Analisis aliansi tersebut menunjukkan negara-negara kaya sudah membeli lebih dari cukup stok vaksin COVID-19 bahkan bisa melakukan tiga kali vaksinasi ke seluruh penduduknya. Kanada contohnya, memesan stok vaksin untuk semua warganya hingga bisa melakukan lima kali vaksinasi. Israel diberitakan bahkan bisa melakukan 10 kali vaksinasi untuk setiap warganya dengan jumlah stok vaksin yang mereka pesan.

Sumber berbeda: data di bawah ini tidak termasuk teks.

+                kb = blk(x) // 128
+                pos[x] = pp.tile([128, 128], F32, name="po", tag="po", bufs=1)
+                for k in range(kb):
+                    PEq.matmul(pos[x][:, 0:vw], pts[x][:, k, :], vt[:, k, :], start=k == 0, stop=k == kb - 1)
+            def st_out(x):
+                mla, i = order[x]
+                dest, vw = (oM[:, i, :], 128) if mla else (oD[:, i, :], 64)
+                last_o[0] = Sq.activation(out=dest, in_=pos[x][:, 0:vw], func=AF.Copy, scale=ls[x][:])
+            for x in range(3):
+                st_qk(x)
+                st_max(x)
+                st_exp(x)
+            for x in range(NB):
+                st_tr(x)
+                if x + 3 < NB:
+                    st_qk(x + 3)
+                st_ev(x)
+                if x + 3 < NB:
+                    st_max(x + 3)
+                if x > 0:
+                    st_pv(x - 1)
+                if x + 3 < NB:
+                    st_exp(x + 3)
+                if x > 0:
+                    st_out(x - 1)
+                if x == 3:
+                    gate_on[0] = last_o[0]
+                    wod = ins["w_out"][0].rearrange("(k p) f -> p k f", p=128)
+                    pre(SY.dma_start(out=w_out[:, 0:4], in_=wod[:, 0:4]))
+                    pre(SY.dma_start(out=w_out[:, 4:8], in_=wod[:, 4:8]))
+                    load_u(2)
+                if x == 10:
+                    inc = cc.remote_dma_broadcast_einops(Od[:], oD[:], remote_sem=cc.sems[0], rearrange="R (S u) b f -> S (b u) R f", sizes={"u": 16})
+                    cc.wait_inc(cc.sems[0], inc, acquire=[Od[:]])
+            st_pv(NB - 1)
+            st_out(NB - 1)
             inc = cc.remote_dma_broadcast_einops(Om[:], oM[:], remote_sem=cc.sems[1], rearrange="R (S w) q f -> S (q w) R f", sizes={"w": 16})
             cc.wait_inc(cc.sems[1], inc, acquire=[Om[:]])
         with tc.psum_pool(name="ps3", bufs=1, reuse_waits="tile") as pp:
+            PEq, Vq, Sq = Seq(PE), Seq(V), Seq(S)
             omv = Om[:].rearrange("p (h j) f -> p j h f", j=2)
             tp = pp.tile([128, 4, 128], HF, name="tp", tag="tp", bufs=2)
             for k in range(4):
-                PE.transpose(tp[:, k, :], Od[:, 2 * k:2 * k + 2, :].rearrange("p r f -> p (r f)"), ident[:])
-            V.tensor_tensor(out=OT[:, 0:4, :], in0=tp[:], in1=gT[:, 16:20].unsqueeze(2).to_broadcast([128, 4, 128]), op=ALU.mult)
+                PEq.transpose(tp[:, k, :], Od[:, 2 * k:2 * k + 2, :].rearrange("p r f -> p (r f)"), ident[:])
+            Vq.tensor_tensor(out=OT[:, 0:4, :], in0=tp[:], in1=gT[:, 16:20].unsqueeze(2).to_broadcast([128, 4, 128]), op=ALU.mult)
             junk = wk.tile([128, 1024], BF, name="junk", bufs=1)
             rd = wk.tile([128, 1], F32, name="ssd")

Fakta ini mengkhawatirkan karena negara-negara dengan berpendapatan rendah tidak akan mampu memberikan vaksin bagi semua warganya. Menurut penghitungan Aliansi Vaksin Rakyat, negara berpendapatan rendah hanya mampu melakukan vaksinasi terhadap 1 dari 10 warga mereka.
Badan Kesehatan Dunia (WHO) melakukan berbagai upaya agar semua negara bisa memperoleh vaksin COVID-19. Salah satunya melalui insitusi Global Alliance for Vaccine and Immunization (Gavi) dalam COVAX Facility. Bersama Coalition for Epidemic Preparedness Innovations (CEPI), Gavi membentuk COVAX Facility.
COVAX adalah terobosan kolaborasi global yang bertujuan mempercepat pengembangan dan pembuatan vaksin COVID-19, serta menjamin akses yang adil dan merata bagi setiap negara di dunia. Indonesia telah tergabung di COVAX sejak akhir tahun lalu dan menjadikan ini menjadi solusi pengadaan vaksin melalui jalur multilateral, selain jalur bilateral dengan perusahaan pengembang vaksin langsung.